Silent initial conditions for cosmological perturbations with a change of space-time signature

TL;DR

This paper explores silent initial conditions for cosmological perturbations at the early Universe's Lorentzian-Euclidean transition, proposing a decoupled, uncorrelated state that could lead to a scale-invariant spectrum.

Contribution

It introduces the concept of silent initial conditions at the Lorentzian-Euclidean transition, analyzing their implications for cosmological perturbations and spectrum formation.

Findings

Support for white noise initial conditions from Euclidean vacuum analysis

Silent initial conditions may originate from loop-deformations of Poincaré algebra

Conversion to scale-invariant spectrum is possible from silent initial states

Abstract

Recent calculations in loop quantum cosmology suggest that a transition from a Lorentzian to an Euclidean space-time might take place in the very early Universe. The transition point leads to a state of silence, characterized by a vanishing speed of light. This behavior can be interpreted as a decoupling of different space points, similar to the one characterizing the BKL phase. In this study, we address the issue of imposing initial conditions for the cosmological perturbations at the transition point between the Lorentzian and Euclidean phases. Motivated by the decoupling of space points, initial conditions characterized by a lack of correlations are investigated.
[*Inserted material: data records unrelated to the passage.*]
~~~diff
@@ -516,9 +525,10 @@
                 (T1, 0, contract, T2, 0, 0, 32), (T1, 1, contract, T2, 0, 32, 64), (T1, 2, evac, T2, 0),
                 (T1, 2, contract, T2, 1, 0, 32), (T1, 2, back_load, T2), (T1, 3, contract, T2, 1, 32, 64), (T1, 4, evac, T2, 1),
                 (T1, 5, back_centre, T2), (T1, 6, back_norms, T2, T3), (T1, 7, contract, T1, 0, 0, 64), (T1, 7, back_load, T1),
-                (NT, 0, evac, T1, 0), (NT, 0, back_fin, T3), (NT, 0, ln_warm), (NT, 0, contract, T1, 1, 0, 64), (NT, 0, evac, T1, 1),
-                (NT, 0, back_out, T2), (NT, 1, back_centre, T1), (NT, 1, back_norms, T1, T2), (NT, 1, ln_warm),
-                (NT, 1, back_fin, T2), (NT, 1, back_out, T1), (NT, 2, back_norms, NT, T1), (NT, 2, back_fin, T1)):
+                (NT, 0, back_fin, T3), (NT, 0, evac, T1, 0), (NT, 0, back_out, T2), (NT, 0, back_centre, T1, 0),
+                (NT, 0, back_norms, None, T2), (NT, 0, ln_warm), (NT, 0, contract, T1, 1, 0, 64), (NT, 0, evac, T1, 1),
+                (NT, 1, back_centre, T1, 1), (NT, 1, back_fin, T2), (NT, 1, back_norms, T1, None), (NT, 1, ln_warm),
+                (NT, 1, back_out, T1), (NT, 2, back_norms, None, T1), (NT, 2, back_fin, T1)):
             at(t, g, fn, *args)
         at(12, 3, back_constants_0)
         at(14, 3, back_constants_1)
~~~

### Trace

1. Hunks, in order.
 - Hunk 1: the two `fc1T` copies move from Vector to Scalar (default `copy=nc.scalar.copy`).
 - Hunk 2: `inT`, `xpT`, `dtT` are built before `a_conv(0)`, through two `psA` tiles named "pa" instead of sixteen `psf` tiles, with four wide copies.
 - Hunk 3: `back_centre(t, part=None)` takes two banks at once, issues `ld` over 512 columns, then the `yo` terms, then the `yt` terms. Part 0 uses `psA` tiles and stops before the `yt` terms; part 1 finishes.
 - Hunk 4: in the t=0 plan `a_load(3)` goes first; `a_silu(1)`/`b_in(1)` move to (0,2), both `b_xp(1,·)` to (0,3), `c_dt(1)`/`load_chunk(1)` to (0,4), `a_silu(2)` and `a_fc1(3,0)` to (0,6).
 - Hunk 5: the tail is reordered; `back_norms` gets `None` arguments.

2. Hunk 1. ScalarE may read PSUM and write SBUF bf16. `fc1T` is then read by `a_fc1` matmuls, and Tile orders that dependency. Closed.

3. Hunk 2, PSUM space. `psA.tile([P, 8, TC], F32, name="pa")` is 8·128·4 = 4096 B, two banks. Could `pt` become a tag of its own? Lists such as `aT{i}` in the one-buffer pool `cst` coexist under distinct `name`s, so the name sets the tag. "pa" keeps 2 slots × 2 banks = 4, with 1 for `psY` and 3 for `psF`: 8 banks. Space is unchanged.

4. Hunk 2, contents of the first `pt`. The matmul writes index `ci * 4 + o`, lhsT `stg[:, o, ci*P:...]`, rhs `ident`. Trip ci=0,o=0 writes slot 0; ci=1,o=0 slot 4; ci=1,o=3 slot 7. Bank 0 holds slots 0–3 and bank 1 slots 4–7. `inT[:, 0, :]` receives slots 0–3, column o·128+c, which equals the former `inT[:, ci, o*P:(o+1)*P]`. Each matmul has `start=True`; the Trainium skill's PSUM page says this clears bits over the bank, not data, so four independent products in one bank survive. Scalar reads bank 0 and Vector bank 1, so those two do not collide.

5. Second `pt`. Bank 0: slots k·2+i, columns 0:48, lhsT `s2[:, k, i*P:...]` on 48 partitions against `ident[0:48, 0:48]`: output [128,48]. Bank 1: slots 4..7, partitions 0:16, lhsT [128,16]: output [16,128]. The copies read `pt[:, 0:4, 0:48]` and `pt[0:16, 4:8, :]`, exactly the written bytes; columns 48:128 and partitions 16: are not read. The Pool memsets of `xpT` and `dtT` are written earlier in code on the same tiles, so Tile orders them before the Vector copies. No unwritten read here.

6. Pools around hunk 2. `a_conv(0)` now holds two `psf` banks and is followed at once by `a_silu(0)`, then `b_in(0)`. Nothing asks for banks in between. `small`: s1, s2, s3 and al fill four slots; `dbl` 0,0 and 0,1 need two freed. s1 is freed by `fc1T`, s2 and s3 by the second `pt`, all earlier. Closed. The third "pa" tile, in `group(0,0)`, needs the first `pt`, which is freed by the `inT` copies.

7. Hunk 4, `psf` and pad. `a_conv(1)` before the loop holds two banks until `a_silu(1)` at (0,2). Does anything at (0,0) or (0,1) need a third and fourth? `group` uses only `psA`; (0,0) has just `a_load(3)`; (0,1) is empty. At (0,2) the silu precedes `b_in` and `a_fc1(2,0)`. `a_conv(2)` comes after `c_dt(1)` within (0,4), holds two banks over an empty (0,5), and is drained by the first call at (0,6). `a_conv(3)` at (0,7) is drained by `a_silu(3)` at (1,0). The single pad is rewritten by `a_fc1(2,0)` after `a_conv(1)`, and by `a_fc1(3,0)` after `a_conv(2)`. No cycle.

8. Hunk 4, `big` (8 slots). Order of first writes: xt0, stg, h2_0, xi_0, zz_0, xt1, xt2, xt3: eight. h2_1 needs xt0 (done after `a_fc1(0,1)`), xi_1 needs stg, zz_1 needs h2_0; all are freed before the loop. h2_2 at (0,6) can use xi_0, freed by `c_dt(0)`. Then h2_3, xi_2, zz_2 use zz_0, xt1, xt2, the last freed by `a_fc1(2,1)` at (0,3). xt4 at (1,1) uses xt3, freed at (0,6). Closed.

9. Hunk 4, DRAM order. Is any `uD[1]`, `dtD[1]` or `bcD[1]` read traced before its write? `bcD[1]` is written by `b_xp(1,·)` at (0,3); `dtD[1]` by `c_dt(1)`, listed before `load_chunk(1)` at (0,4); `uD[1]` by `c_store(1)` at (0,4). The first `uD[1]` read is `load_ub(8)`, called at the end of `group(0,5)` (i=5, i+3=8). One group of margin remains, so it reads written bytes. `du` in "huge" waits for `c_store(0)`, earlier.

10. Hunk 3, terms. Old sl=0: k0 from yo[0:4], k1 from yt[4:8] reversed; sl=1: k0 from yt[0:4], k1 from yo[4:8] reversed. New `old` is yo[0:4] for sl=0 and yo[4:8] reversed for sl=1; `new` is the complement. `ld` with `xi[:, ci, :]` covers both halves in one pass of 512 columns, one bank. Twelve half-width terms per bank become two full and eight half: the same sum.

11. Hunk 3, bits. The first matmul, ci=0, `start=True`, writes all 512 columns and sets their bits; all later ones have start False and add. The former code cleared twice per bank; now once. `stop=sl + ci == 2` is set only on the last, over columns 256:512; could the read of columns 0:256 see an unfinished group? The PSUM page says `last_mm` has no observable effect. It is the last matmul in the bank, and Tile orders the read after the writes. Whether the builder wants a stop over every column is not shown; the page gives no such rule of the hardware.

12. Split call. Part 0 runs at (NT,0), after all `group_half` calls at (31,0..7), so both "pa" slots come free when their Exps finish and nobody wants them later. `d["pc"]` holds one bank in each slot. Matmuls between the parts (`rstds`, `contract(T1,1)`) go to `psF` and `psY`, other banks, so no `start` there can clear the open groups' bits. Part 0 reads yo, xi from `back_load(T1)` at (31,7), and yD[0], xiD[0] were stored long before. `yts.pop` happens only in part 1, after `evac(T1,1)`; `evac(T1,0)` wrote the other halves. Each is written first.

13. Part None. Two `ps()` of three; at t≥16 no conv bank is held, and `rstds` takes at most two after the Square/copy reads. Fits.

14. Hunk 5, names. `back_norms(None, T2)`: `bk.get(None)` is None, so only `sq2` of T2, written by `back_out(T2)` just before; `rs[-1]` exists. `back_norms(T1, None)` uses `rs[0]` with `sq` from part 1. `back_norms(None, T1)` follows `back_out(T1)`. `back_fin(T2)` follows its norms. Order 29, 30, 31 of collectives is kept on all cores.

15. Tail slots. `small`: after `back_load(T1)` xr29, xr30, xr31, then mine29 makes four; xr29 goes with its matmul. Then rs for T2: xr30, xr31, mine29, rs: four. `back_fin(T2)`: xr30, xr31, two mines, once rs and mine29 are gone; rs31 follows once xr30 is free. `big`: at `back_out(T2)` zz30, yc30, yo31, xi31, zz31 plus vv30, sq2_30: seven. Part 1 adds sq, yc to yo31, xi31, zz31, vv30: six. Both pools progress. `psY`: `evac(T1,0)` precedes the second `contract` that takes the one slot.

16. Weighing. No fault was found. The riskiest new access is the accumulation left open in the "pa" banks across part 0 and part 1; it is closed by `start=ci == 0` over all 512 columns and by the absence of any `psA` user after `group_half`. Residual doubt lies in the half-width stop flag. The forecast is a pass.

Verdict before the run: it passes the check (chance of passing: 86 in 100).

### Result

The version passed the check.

We show that the "white noise" gains some support from analysis of the vacuum state in the deep Euclidean regime. Furthermore, the possibility of imposing the silent initial conditions at the trans-Planckian surface, characterized by a vanishing speed for the propagation of modes with wavelengths of the order of the Planck length, is studied. Such initial conditions might result from a loop-deformations of the Poincar\'e algebra. The conversion of the silent initial power spectrum to a scale-invariant one is also examined.